My number went up to seventeen today. I forgot to add my random hookup on a sailboat.
You can't just hum the Jaws theme song when you pull down my pants.
We lived together for a year and neither of us knew we were both gay.
Yeah I had to push her down the hallway to the hotel room in a luggage carrier. The guy at the desk told me goodluck
I'm practically paying him in tacos to have sex with me.
He's coming over, and I hope he doesn't get hungry. I'm sure its not proper protocol to bring one booty call to another booty call's house for the munchies.
Did you mean to cry when you finished last night?

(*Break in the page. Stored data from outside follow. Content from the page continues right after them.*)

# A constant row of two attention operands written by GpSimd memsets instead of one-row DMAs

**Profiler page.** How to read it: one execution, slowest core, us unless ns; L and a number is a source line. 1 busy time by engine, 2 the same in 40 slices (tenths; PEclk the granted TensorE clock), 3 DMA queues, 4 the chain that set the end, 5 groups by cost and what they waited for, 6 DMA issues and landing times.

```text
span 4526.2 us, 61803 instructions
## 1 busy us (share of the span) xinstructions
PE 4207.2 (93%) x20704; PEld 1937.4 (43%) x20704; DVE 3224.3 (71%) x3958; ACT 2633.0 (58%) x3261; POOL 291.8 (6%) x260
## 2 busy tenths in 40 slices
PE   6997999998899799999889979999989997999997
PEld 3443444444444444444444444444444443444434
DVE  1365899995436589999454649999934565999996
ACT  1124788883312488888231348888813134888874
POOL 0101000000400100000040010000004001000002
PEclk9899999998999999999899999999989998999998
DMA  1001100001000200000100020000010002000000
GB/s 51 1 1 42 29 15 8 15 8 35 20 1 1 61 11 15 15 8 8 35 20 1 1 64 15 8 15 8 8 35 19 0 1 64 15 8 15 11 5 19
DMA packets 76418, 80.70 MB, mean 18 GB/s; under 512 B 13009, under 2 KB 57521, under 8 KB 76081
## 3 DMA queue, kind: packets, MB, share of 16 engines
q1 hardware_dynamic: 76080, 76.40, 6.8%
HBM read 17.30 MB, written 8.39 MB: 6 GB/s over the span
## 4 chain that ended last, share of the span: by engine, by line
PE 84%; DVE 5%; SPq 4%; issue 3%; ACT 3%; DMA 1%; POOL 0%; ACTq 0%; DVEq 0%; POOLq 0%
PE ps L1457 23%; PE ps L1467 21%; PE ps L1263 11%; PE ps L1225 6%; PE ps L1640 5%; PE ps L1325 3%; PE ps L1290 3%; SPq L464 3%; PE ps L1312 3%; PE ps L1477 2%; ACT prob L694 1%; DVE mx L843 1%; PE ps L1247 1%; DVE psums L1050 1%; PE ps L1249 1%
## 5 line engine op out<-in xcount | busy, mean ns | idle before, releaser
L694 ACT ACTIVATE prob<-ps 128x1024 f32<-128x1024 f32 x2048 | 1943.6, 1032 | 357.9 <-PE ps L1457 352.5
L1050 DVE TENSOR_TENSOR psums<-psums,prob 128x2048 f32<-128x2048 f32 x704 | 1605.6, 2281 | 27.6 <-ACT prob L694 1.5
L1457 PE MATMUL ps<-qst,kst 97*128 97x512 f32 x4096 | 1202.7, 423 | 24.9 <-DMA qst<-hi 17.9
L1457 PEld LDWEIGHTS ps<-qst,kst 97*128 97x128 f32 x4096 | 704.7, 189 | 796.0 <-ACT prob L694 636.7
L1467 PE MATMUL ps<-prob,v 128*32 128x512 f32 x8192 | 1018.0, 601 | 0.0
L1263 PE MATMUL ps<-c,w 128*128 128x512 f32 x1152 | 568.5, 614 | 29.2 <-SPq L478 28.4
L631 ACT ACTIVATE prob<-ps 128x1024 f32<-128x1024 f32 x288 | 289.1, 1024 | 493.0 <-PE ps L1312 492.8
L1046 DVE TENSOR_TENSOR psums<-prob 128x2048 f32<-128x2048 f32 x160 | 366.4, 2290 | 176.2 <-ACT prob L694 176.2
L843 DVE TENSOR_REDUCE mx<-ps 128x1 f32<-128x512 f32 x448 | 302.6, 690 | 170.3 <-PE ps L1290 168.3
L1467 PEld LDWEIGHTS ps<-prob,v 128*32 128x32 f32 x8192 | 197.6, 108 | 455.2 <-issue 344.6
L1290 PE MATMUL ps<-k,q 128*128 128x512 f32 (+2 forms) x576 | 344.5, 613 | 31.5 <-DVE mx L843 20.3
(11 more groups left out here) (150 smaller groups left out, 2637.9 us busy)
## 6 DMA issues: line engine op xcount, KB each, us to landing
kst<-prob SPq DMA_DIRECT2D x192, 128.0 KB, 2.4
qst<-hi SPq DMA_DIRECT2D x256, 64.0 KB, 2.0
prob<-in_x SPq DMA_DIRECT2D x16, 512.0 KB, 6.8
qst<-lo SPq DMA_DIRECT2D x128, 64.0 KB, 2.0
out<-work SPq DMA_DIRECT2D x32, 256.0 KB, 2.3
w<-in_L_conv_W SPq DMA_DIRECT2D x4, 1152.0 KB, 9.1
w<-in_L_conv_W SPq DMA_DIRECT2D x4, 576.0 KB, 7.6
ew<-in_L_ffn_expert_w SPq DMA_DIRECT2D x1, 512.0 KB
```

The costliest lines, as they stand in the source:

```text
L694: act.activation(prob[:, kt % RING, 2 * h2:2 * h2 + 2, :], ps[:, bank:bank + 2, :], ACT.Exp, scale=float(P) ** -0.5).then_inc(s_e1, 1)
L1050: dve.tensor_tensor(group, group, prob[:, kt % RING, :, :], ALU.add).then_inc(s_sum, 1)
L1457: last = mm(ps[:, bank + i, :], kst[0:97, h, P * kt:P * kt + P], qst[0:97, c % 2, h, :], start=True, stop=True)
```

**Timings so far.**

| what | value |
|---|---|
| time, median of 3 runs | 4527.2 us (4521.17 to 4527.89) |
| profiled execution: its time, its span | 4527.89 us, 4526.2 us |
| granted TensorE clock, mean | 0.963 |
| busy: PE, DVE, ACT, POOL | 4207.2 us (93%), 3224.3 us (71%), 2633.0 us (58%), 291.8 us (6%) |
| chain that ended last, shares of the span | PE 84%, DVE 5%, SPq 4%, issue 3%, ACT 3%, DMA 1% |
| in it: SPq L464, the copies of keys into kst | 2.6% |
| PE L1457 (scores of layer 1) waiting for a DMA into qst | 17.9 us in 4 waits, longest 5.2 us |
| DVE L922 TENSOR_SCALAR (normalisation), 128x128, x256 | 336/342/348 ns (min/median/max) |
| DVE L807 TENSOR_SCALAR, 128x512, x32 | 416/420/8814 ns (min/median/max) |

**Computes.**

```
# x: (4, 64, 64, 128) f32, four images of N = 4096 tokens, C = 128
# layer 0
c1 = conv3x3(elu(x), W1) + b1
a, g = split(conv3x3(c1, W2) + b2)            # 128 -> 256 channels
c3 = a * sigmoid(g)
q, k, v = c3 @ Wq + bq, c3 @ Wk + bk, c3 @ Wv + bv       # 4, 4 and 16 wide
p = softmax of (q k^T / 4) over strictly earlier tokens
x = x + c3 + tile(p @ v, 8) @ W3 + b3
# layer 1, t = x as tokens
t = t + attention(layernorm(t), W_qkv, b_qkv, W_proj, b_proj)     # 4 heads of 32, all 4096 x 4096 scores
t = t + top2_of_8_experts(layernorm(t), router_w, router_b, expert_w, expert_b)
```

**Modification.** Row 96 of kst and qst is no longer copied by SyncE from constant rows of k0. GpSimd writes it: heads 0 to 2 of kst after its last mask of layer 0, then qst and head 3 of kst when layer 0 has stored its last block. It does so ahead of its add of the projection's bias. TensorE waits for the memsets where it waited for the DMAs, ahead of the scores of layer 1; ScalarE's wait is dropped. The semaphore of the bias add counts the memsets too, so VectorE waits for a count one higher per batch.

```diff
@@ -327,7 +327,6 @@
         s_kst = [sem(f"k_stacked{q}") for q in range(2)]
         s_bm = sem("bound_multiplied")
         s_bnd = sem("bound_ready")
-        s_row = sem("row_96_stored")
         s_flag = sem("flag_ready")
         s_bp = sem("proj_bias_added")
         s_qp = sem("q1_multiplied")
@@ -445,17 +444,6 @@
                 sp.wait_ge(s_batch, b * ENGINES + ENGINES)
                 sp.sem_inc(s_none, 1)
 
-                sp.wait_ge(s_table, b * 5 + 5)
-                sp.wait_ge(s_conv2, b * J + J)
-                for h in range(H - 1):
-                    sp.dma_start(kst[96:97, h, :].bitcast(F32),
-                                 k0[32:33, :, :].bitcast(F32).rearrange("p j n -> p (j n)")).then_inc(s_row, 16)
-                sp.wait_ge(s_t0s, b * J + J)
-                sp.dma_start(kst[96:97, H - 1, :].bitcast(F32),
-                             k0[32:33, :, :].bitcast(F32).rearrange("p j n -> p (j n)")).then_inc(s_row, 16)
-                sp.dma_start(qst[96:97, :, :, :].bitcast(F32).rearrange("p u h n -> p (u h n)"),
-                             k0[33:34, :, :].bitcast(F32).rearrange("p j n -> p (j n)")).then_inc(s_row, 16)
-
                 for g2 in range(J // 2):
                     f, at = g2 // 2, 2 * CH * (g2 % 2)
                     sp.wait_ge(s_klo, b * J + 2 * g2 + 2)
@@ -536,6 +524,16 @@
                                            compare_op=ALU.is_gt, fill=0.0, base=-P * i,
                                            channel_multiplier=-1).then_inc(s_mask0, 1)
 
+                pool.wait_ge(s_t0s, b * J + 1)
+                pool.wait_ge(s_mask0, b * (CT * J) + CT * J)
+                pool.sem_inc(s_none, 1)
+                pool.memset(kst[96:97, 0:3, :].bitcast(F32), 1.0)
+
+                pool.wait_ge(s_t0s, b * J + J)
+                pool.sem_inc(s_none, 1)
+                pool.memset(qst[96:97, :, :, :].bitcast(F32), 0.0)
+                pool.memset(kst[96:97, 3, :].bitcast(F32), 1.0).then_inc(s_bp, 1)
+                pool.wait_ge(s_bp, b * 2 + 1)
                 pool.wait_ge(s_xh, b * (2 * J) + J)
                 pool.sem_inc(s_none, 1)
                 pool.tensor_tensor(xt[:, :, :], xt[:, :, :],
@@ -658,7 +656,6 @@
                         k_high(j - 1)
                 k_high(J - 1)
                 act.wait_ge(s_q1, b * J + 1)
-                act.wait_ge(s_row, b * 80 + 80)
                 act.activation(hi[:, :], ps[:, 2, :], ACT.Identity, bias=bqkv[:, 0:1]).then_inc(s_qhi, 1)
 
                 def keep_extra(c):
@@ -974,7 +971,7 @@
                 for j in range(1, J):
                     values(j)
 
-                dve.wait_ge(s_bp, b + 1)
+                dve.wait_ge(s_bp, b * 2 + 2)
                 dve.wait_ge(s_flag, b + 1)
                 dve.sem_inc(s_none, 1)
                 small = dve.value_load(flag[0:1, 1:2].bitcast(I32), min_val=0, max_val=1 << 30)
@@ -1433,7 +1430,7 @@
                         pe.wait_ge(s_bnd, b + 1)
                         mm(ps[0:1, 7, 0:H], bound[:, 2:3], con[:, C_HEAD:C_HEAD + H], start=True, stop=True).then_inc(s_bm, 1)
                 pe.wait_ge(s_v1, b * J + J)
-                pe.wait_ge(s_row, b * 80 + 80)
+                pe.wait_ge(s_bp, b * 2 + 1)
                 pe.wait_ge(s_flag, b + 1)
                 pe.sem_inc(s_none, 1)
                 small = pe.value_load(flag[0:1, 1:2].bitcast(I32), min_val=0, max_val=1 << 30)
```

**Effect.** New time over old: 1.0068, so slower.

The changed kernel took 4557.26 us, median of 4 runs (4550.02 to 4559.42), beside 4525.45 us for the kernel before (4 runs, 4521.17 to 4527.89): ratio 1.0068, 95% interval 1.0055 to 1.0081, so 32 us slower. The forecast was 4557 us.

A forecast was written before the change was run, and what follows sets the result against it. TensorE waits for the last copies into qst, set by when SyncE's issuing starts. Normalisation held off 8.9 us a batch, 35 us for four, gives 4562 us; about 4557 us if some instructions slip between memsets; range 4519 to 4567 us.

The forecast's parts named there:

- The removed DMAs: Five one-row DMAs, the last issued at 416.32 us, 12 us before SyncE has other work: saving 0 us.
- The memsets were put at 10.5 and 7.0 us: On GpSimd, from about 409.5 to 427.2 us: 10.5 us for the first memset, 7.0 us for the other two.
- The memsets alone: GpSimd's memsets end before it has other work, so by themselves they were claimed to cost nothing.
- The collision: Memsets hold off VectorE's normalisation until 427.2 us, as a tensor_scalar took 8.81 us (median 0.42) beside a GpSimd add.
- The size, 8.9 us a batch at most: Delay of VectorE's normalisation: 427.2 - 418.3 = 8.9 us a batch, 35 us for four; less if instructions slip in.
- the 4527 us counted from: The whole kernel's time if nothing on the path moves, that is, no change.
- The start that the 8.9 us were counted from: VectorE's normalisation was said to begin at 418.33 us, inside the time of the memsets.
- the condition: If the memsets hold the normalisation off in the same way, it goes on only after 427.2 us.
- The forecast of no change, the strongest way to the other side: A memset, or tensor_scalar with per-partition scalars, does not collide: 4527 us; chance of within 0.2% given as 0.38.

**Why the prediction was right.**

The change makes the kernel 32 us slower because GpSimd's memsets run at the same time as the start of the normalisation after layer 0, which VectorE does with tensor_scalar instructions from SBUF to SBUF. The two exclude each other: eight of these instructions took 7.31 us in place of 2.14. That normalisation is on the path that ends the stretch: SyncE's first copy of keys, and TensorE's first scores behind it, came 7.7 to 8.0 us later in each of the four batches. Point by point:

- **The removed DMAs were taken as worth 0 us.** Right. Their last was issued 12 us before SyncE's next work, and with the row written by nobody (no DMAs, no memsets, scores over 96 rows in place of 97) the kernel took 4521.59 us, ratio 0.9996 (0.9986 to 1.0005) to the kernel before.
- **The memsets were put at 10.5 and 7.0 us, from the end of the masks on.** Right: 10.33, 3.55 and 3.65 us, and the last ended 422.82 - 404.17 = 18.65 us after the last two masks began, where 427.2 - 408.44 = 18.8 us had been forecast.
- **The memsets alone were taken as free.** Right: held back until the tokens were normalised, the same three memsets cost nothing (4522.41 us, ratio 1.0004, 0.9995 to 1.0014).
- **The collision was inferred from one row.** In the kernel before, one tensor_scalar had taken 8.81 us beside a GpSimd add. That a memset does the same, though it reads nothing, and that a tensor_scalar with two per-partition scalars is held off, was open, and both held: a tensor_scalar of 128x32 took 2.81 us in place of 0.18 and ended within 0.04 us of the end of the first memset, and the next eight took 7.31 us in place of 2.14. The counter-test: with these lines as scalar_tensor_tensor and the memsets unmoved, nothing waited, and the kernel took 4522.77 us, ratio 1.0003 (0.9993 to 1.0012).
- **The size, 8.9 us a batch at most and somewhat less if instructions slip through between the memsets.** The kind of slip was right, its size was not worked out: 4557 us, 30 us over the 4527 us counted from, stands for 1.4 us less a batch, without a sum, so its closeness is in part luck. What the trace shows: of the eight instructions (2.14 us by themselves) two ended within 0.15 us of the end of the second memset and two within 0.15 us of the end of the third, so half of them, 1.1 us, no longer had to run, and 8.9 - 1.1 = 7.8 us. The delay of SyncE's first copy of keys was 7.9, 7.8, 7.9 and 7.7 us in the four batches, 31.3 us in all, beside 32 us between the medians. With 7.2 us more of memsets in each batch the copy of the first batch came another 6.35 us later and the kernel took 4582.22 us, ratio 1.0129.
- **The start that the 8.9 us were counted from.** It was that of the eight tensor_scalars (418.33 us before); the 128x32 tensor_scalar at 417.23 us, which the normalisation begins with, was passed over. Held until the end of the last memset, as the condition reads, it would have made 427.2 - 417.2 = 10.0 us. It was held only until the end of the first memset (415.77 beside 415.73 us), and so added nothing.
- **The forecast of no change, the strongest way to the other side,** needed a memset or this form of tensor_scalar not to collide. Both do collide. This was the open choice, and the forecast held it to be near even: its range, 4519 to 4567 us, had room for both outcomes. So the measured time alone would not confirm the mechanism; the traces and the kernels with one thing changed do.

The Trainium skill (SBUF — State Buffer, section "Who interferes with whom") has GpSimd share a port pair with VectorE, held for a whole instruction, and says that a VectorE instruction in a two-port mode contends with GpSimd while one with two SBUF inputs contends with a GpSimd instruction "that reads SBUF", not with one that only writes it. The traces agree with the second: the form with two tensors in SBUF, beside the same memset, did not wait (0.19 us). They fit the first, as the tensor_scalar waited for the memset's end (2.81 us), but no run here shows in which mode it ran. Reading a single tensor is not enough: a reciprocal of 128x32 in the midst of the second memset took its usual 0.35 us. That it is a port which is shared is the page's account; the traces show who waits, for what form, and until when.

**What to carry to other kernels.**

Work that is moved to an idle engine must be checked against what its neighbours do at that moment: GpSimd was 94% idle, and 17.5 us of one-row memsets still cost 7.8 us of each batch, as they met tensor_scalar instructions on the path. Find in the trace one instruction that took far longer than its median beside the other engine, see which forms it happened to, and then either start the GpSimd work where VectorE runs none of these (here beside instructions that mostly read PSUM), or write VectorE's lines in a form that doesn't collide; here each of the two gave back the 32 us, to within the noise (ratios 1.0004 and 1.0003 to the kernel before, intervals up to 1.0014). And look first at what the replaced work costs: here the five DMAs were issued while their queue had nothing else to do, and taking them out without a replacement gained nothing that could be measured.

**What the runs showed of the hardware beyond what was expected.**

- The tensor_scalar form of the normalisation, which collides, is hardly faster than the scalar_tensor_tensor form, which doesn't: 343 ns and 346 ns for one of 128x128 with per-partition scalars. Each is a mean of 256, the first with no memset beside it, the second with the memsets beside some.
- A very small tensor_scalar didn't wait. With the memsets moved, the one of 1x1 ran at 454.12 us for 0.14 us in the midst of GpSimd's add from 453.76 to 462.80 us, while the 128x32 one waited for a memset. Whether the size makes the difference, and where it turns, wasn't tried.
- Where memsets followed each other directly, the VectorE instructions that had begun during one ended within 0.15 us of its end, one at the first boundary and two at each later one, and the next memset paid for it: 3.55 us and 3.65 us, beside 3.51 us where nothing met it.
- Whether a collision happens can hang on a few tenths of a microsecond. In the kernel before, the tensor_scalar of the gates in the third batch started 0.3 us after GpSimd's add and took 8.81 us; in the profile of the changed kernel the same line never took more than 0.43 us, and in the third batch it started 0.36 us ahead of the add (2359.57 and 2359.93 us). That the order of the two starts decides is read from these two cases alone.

Or were you just that drunk?
Sooo the theme of my 21st is rapidly becoming Gay Mexico
Just wanted you to know two things, 1st I sent the second thing to a broad ive been talking too. 2nd that was not just a fart.
I don't send those kind of pictures unless the recipient has already been up close and personal with it. I don't give previews, but I will provide recaps.
I just need to drink whiskey get off and eat some cheese. Why is that so fucking hard for god to deliver.
A hefty woman and I mean hefty shoved her number in my pocket at the gym without as much as a hello, winked and kept walking. Going to use your bed to defile her, don't want her to know where I live or have my neighbors see! Thanks, you're a pal!
When ur uncle gives you free weed, you take it
Well I just saw a fully naked man doing a headstand in a cooler of ice water.
Last night a drunk chick tried to lick me. If you are trying to lick the zombies, you are too drunk for the haunted house.